A abertura dos trabalhos da Assembleia Legislativa de Pernambuco (Alepe) em 2026 foi marcada por um clima de tensão contida, gestos calculados e um discurso estratégico da governadora Raquel Lyra, que escolheu o tom da conciliação em um cenário político historicamente turbulento entre o Executivo e o Legislativo estadual.
Diante dos deputados estaduais, Raquel reforçou que o novo ano exige “responsabilidade política ainda maior” por se tratar de um período eleitoral, e fez um apelo direto à união entre os poderes. Em sua fala, destacou que o futuro de Pernambuco depende de equilíbrio e maturidade institucional. “O futuro não se constrói com gritos, mas com serenidade, coragem e trabalhando incansavelmente”, afirmou, em uma clara sinalização de que pretende evitar o embate direto, ao menos no discurso público.
A governadora também fez questão de agradecer a parceria da Assembleia Legislativa e dos prefeitos pernambucanos, creditando aos canais de diálogo os avanços obtidos até agora. Segundo ela, as entregas do governo só foram possíveis porque houve “diálogo e respeito acima de tudo”, uma frase que soou como resposta indireta às críticas recorrentes de parte do parlamento.

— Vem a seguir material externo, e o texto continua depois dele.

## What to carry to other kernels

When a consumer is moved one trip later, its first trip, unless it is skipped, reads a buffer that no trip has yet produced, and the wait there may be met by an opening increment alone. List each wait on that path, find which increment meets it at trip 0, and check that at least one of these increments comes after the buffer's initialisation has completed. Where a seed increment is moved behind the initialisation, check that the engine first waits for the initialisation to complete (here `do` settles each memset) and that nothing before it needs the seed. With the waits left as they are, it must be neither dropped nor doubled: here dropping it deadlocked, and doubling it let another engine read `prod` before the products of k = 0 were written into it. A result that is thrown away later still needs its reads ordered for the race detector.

O tom conciliador contrastou com o discurso feito pouco antes pelo presidente da Alepe, deputado Álvaro Porto, adversário político da governadora. Sem citar nomes, ele falou em “ataques à imagem do Legislativo” e acusou a existência de “tentativas patrocinadas por aqueles que querem um legislativo submisso, acovardado e inerte”. Em tom firme, completou: “Não serei silente diante das agressões, não me apequenarei perante aqueles que, por motivos inconfessáveis, nos querem como um poder subalterno, subserviente e subjugado”.
Apesar da dureza das palavras, Raquel Lyra optou por não rebater. Ignorou o teor do discurso e manteve sua linha de fala institucional, evitando alimentar a disputa no plenário. O gesto foi interpretado por aliados como estratégia de distensionamento, especialmente em um ano em que a pauta política deve se misturar com a agenda eleitoral.

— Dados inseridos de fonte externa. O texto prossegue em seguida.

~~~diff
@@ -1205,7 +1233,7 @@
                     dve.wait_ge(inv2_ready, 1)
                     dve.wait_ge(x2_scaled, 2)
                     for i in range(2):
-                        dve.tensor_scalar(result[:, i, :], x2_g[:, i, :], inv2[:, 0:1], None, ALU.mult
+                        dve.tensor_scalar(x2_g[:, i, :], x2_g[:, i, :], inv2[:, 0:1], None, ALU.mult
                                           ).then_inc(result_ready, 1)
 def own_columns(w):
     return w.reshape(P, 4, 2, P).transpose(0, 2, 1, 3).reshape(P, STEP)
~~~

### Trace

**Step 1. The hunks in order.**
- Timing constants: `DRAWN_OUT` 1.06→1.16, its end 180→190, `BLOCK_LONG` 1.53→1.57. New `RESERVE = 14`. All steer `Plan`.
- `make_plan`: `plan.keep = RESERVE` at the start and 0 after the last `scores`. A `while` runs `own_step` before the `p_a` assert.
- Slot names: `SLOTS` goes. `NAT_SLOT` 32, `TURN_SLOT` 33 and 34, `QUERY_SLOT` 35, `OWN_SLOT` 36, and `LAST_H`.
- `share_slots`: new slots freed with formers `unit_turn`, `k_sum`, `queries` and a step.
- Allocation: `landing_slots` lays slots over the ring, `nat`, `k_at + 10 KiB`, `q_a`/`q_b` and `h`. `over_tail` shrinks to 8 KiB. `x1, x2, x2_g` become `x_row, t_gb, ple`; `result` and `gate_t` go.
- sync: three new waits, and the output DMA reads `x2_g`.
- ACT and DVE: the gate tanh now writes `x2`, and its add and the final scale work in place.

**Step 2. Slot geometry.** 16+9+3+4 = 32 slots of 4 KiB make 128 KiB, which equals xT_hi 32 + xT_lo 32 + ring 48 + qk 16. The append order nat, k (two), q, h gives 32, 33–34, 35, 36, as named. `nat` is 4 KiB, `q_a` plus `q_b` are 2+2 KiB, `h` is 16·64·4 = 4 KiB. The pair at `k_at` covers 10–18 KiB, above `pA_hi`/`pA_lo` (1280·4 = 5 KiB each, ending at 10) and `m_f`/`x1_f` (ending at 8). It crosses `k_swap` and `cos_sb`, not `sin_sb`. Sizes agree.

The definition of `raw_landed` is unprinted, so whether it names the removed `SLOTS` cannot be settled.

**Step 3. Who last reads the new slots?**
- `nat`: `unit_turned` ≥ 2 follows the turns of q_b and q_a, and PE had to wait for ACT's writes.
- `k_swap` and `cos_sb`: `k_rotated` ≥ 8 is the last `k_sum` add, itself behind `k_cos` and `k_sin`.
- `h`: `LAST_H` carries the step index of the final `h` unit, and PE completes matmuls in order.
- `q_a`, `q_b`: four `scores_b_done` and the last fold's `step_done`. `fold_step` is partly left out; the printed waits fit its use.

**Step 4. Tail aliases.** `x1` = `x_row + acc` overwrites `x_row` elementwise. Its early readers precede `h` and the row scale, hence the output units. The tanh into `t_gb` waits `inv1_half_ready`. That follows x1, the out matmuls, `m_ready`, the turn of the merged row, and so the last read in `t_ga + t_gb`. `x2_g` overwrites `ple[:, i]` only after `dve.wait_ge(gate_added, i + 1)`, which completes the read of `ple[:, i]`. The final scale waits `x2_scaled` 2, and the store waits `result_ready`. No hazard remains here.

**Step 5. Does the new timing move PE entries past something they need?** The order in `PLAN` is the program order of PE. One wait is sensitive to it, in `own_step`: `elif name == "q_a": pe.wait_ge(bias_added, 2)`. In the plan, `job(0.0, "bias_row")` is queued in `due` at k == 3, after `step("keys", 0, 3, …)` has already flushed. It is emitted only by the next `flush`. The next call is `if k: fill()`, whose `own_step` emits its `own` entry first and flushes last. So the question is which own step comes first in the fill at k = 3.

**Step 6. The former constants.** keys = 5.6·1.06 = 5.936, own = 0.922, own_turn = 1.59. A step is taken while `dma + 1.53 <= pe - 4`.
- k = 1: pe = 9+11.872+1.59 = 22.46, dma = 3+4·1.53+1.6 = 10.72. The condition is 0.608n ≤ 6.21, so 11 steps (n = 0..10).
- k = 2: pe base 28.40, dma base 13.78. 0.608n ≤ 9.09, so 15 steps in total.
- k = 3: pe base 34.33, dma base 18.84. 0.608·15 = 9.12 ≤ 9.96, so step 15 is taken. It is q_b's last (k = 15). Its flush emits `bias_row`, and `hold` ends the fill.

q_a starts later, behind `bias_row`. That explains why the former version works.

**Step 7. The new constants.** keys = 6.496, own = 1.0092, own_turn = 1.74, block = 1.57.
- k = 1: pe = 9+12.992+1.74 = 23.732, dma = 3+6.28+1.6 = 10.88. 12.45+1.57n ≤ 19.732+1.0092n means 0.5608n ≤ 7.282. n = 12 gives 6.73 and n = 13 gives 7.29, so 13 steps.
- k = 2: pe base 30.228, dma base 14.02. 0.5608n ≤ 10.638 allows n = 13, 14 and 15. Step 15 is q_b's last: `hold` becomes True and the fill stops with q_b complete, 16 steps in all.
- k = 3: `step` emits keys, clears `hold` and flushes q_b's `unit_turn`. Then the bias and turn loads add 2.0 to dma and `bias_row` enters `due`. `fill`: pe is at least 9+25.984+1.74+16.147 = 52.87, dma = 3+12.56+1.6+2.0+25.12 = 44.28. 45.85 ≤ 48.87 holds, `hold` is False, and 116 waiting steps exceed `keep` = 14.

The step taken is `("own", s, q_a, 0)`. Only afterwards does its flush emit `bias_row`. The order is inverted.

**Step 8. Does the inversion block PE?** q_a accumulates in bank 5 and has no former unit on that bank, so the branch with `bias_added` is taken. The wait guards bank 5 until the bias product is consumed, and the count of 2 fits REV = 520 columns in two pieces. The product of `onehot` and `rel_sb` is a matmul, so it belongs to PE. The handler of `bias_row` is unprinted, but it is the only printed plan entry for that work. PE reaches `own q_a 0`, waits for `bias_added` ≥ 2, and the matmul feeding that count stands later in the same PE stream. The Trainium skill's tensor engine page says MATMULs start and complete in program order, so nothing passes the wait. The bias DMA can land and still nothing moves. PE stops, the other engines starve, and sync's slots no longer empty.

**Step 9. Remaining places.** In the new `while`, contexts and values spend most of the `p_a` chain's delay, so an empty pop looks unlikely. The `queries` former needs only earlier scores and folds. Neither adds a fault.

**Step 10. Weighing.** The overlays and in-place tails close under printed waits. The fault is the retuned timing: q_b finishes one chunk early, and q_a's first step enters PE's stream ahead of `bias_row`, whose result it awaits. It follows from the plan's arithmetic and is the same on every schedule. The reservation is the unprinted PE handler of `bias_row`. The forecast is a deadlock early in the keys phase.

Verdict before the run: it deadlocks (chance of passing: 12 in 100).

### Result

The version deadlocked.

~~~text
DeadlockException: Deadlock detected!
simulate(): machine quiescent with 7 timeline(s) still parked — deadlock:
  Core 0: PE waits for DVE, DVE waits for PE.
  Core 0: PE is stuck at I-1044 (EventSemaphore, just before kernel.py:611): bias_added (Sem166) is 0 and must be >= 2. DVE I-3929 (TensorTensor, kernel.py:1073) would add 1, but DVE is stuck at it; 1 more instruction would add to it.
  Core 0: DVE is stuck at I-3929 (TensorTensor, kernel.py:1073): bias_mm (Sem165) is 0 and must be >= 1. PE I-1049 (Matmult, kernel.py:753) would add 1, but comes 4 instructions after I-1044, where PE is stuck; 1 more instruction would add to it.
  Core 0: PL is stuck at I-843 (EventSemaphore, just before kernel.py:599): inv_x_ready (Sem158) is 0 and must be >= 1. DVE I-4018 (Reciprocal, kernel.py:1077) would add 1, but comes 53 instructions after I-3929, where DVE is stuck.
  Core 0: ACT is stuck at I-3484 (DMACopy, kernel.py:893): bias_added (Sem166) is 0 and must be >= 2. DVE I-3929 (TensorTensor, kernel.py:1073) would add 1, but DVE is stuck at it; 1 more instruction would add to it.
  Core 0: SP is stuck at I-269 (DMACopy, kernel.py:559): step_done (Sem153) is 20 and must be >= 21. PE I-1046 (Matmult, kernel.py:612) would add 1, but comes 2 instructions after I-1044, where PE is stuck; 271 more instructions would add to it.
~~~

Mesmo com o histórico recente de embates públicos entre os dois poderes, a sessão foi considerada mais serena do que as aberturas legislativas de 2024 e 2025. No ano passado, o clima foi mais pesado: em 2024, Álvaro Porto chegou a usar palavras ofensivas contra a governadora sem perceber que o microfone da mesa estava aberto. Já em 2025, além do discurso duro do presidente da Casa, a governadora também enfrentou críticas diretas do líder da oposição, deputado Diogo Moraes.
Desta vez, a tensão maior veio das galerias. Dois pequenos grupos — policiais civis e defensores do passe livre — protestaram durante a sessão, gritando palavras de ordem. As manifestações, no entanto, foram abafadas pelas palmas de apoiadores, integrantes da base governista e secretários estaduais que acompanharam a governadora.
Nos bastidores, o Palácio do Campo das Princesas também adotou uma estratégia para poupar Raquel de novos desgastes. A confirmação de sua ida à Alepe só foi feita na hora do almoço, e a agenda foi organizada para que ela não precisasse permanecer no plenário durante o discurso do líder da oposição, deputado Cayo Albino. Assim que concluiu sua fala, a governadora deixou o local alegando outros compromissos oficiais.
A saída provocou um esvaziamento quase imediato do plenário e das galerias. Dos 42 deputados que registraram presença no início da sessão, menos de 15 permaneceram para acompanhar os pronunciamentos finais de Cayo Albino e da líder do Governo na Casa, deputada Socorro Pimentel.
O episódio escancarou que, apesar do discurso de união, a relação entre Executivo e Legislativo segue marcada por desconfianças e movimentos táticos. Ainda assim, a abertura de 2026 deixou um recado claro: ao menos publicamente, o governo do Estado quer trocar o confronto direto por uma narrativa de estabilidade institucional — algo que pode pesar tanto na governabilidade quanto no ambiente eleitoral que se desenha em Pernambuco.